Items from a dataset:

<<<<

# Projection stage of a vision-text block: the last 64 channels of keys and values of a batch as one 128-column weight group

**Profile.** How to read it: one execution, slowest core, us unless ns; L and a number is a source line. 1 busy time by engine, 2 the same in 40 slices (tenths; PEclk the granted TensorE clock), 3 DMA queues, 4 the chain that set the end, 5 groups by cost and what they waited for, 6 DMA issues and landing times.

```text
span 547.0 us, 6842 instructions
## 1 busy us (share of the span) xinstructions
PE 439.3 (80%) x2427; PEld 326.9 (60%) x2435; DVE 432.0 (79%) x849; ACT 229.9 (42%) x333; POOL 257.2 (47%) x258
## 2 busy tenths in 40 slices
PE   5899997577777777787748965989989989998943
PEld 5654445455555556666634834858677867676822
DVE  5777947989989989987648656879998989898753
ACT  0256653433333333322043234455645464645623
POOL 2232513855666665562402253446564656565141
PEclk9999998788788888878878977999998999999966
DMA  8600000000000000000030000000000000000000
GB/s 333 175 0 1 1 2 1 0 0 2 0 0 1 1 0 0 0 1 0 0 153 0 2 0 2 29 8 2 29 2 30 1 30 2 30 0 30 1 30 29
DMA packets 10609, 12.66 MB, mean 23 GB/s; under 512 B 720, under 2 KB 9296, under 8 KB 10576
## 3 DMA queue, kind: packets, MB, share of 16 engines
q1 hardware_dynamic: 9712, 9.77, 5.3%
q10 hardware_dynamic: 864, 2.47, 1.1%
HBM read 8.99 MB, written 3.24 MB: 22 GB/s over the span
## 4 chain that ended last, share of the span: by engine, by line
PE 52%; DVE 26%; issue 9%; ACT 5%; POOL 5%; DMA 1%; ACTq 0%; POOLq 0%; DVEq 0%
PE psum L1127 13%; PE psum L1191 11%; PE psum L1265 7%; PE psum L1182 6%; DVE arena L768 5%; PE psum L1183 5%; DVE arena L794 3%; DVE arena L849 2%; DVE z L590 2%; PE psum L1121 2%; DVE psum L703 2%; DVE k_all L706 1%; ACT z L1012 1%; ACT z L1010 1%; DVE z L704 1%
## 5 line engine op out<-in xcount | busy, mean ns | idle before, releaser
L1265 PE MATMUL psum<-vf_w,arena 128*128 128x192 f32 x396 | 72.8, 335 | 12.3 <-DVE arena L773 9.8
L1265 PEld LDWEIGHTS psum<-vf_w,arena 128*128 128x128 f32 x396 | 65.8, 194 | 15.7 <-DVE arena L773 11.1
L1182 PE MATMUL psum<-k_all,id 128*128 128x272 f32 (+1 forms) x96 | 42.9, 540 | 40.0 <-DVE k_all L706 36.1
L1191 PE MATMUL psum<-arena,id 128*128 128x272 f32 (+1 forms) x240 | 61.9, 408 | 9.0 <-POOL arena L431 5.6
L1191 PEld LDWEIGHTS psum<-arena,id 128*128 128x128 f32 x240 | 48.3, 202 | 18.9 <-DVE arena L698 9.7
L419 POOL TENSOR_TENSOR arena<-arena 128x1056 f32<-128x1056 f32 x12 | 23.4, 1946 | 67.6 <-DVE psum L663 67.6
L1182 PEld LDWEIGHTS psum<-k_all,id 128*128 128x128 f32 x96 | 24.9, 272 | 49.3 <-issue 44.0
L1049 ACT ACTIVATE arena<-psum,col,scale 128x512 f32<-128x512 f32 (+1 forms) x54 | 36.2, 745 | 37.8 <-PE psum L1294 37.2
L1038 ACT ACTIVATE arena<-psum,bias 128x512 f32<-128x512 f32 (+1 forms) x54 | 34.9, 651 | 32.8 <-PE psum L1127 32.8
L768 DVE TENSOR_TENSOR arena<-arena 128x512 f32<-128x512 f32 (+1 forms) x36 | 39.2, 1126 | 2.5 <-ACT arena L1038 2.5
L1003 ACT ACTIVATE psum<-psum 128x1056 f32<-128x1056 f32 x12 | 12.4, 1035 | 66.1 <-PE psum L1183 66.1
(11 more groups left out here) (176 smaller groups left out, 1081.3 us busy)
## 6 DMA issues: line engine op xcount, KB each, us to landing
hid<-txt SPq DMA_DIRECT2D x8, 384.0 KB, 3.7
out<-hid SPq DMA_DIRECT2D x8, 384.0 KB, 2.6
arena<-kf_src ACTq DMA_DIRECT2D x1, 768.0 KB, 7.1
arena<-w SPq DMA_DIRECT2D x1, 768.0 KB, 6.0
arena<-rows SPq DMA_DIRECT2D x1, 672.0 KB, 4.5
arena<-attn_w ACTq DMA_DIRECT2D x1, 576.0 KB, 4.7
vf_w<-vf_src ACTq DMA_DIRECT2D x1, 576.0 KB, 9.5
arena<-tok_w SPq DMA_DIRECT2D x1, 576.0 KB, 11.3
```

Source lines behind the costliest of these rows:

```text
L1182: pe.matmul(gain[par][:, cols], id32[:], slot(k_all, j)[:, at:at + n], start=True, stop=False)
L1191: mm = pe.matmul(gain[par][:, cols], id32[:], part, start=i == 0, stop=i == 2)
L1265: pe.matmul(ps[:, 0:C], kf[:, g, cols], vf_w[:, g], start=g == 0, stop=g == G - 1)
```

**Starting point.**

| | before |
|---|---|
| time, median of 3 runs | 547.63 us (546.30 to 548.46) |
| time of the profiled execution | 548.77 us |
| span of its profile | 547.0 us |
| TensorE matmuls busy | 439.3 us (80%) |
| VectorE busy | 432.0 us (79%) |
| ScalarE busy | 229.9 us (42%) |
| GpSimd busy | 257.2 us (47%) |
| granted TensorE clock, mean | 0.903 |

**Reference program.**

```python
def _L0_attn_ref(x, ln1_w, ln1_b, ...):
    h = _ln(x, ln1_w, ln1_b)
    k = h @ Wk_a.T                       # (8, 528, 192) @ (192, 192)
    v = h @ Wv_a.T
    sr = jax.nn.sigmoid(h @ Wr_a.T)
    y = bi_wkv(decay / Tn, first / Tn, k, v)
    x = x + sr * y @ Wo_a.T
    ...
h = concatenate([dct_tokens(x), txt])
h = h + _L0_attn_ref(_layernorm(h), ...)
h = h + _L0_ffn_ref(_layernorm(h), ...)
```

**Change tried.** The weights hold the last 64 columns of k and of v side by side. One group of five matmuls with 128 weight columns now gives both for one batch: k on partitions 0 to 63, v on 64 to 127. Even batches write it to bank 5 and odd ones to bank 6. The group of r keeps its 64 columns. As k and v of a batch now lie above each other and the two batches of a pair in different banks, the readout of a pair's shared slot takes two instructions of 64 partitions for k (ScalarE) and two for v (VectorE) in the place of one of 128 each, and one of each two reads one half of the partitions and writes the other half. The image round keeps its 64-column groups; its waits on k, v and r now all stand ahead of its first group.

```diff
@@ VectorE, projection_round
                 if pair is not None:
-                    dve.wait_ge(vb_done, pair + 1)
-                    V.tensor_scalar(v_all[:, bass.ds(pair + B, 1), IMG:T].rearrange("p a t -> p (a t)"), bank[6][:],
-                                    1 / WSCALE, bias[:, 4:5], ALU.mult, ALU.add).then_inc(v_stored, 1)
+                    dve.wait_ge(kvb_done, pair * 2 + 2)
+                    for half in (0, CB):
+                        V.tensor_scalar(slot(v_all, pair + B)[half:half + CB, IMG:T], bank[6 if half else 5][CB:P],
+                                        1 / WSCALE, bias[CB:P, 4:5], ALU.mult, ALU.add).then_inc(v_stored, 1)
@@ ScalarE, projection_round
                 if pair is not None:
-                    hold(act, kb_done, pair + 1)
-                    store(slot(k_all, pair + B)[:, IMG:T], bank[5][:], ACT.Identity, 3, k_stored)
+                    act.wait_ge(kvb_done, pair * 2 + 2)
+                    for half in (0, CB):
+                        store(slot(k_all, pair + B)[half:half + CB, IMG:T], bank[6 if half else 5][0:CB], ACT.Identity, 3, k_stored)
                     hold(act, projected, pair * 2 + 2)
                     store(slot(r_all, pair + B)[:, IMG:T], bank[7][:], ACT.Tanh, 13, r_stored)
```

>>>>

Aim of the exercise -> From the entries, report each line that includes the word "psum".

Exercise result ->
PE psum L1127 13%; PE psum L1191 11%; PE psum L1265 7%; PE psum L1182 6%; DVE arena L768 5%; PE psum L1183 5%; DVE arena L794 3%; DVE arena L849 2%; DVE z L590 2%; PE psum L1121 2%; DVE psum L703 2%; DVE k_all L706 1%; ACT z L1012 1%; ACT z L1010 1%; DVE z L704 1%
L1265 PE MATMUL psum<-vf_w,arena 128*128 128x192 f32 x396 | 72.8, 335 | 12.3 <-DVE arena L773 9.8
L1265 PEld LDWEIGHTS psum<-vf_w,arena 128*128 128x128 f32 x396 | 65.8, 194 | 15.7 <-DVE arena L773 11.1
L1182 PE MATMUL psum<-k_all,id 128*128 128x272 f32 (+1 forms) x96 | 42.9, 540 | 40.0 <-DVE k_all L706 36.1
L1191 PE MATMUL psum<-arena,id 128*128 128x272 f32 (+1 forms) x240 | 61.9, 408 | 9.0 <-POOL arena L431 5.6
L1191 PEld LDWEIGHTS psum<-arena,id 128*128 128x128 f32 x240 | 48.3, 202 | 18.9 <-DVE arena L698 9.7
L419 POOL TENSOR_TENSOR arena<-arena 128x1056 f32<-128x1056 f32 x12 | 23.4, 1946 | 67.6 <-DVE psum L663 67.6
L1182 PEld LDWEIGHTS psum<-k_all,id 128*128 128x128 f32 x96 | 24.9, 272 | 49.3 <-issue 44.0
L1049 ACT ACTIVATE arena<-psum,col,scale 128x512 f32<-128x512 f32 (+1 forms) x54 | 36.2, 745 | 37.8 <-PE psum L1294 37.2
L1038 ACT ACTIVATE arena<-psum,bias 128x512 f32<-128x512 f32 (+1 forms) x54 | 34.9, 651 | 32.8 <-PE psum L1127 32.8
L1003 ACT ACTIVATE psum<-psum 128x1056 f32<-128x1056 f32 x12 | 12.4, 1035 | 66.1 <-PE psum L1183 66.1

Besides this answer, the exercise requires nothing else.